Mesele demokrasi meselesi. Demokratik açılım bu haliyle doğru değil, yanlış, eksik. Partiler Kanunu'nu niye değiştiremiyoruz? Hâlâ 12 Eylül Anayasası ile yaşıyoruz. Bunlara da el atılmalı. Meseleler başka türlü çözülemez.

Bir başka gündem başlığı da Ergenekon. Bu davanın seyrini nasıl görüyorsunuz?

Onun da çok akla uygun biçimde gitmediğini gösteren bir sürü şey var. Yüzde yüz sorumlu insanlar dava kapsamına giremedi henüz. İnanılır gibi değil: Mehmet Ağar dava kapsamında yok! Ağar'sız, Tansu Çiller'siz bir derin devletten bahsedilebilir mi? Bir sürü adamın da koftirikten içeride olduğu belli. Ayrıca telefon dinlemeleri hangi hukuk devletinde olacak şeyler?

Bir yandan da birileri Ergenekon'u savunuyor. Israrla görmezden geliyor...

Tabii küçük gösterilecek bir şey değil. Ama asıl cüssesinin üzerine gidileceği pek şüpheli. Mesut Yılmaz olmadan derin devlet olur mu?

Bu davadan bir temizlik çıkacak mı?

Yarım bile değil, çeyrek bir şey çıkacak. Üç beş savcı çözemez. Sistem çözmeli. Ama sistem buna hazır değil. Fazla kurcalanırsa olmadık yerlere gidebileceğinden endişe duyulduğu için birçok kişiye dokunulamıyor.

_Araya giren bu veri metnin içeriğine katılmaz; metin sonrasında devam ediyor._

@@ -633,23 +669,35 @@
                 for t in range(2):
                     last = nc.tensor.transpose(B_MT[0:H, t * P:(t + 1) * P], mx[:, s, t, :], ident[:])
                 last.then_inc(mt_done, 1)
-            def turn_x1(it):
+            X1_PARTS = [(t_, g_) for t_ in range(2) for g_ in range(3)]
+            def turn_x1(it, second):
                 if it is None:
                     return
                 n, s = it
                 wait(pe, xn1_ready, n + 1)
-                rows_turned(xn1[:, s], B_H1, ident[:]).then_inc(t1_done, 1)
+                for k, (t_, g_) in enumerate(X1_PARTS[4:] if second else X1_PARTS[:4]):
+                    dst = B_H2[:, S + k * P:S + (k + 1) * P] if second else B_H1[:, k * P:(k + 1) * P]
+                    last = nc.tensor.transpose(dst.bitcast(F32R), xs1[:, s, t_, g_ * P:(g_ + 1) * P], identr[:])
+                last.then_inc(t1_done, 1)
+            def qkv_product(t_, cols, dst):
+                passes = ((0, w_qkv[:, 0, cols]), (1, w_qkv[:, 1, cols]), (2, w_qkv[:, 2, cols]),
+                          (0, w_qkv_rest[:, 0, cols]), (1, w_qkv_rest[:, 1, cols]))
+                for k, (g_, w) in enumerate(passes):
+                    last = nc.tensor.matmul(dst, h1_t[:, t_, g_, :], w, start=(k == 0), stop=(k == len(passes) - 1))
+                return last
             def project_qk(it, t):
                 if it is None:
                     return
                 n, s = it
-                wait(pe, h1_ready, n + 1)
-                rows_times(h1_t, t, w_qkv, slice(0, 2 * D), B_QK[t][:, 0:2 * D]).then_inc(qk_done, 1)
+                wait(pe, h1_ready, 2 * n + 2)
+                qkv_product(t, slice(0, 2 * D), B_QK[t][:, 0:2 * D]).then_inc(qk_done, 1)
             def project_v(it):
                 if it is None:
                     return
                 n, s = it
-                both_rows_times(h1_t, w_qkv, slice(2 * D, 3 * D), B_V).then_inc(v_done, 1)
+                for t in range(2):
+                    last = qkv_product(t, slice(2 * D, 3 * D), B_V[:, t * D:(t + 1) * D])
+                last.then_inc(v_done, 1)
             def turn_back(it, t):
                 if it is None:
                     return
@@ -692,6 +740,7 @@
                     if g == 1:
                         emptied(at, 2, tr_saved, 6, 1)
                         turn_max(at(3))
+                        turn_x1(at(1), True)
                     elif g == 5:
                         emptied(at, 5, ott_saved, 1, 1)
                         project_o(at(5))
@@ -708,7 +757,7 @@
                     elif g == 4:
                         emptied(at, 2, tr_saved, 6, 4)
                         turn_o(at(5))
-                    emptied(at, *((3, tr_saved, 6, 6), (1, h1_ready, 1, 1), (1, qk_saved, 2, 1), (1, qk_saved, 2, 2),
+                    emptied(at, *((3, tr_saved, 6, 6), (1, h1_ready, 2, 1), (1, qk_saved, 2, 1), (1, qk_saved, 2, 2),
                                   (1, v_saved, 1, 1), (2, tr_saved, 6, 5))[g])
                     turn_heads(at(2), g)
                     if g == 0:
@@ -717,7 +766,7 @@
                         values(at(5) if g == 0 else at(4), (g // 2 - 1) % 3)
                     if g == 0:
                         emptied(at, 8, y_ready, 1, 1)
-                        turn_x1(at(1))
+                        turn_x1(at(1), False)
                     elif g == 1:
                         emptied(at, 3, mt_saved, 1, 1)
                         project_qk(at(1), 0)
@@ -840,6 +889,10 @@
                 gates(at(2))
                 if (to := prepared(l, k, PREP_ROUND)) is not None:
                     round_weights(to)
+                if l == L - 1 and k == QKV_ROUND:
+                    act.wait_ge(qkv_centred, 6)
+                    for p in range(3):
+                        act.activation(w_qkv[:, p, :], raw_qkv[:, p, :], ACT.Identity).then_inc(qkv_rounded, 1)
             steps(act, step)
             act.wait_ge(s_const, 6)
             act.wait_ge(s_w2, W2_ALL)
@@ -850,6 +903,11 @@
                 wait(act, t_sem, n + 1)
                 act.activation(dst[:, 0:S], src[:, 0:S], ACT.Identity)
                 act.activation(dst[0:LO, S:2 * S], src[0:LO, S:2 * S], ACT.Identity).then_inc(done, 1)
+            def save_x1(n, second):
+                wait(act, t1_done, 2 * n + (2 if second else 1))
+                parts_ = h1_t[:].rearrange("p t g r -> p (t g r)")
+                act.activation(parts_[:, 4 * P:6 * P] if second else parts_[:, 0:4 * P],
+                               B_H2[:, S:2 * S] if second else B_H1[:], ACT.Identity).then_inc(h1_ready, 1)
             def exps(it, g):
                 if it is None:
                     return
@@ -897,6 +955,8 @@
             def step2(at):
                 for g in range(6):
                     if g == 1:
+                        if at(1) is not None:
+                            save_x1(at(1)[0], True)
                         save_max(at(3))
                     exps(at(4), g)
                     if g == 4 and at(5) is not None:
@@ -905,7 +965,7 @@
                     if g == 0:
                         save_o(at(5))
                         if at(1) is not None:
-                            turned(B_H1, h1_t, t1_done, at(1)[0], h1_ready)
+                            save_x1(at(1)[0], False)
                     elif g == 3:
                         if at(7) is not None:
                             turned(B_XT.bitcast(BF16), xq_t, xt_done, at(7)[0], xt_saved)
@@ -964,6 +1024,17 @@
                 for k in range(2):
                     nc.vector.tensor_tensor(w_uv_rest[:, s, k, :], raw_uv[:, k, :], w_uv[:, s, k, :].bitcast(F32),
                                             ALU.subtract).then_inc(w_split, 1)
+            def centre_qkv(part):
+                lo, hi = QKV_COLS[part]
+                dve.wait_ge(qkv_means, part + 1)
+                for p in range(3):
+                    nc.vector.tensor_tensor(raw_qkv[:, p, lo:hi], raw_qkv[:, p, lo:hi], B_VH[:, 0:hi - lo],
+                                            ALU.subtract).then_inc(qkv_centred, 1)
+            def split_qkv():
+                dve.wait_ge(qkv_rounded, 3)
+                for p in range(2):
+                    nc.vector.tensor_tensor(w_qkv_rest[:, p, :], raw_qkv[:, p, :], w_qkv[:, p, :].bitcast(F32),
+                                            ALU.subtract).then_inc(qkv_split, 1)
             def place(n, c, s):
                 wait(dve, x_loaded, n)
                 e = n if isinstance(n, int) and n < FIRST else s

Ergenekon soruşturması bir kamplaşmaya da yol açtı. Bir rejim kavgasına dönüştürüldü. Bu kavganın temelinde ne var?

Burada daha çok ekonomik bir kavga var. AKP iktidara geldiğinden beri ülkenin üretim alanında, zenginlik paylaşımları alanında paraların deplase olduğunu biliyoruz. Doğaldır da. Bunlar olacak. Bu olurken 'benim paramı alıyorlar' diye bakıyor bir taraf. Diğer taraf da 'daha alacağım para var' diye düşünüyor. Maddî tabanlı bir sosyal çatışma var.

AK Parti'ye muhalefet edenler 'Türkiye elden gidiyor. AK Parti vatana ihanet ediyor.' görüşünü dillendiriyor. Türkiye gerçekten elden gidiyor mu?

Türkiye elden gitmez. Ama Türkiye'nin başı derde giriyor yer yer. Vatana ihanet suçlaması ise masum bir laf değil. Bir suç tarifi o. Bu adımlar, Kürt açılımı vs.. sakarlıklar olursa adamı Yüce Divan'a götürür. Her siyasetçi iktidar elindeyken yakın gelecekte gücünü kaybetmeyecek bile olsa -büyük bir ihtimalle Tayyip Erdoğan bir daha seçilecek, belki cumhurbaşkanı olacak- sonrasını düşünür. An gelir, yorulursun. Dünya denklemi, Türkiye denklemi değişir. İktidardan gidersin. O cümle boşuna kullanılmıyor.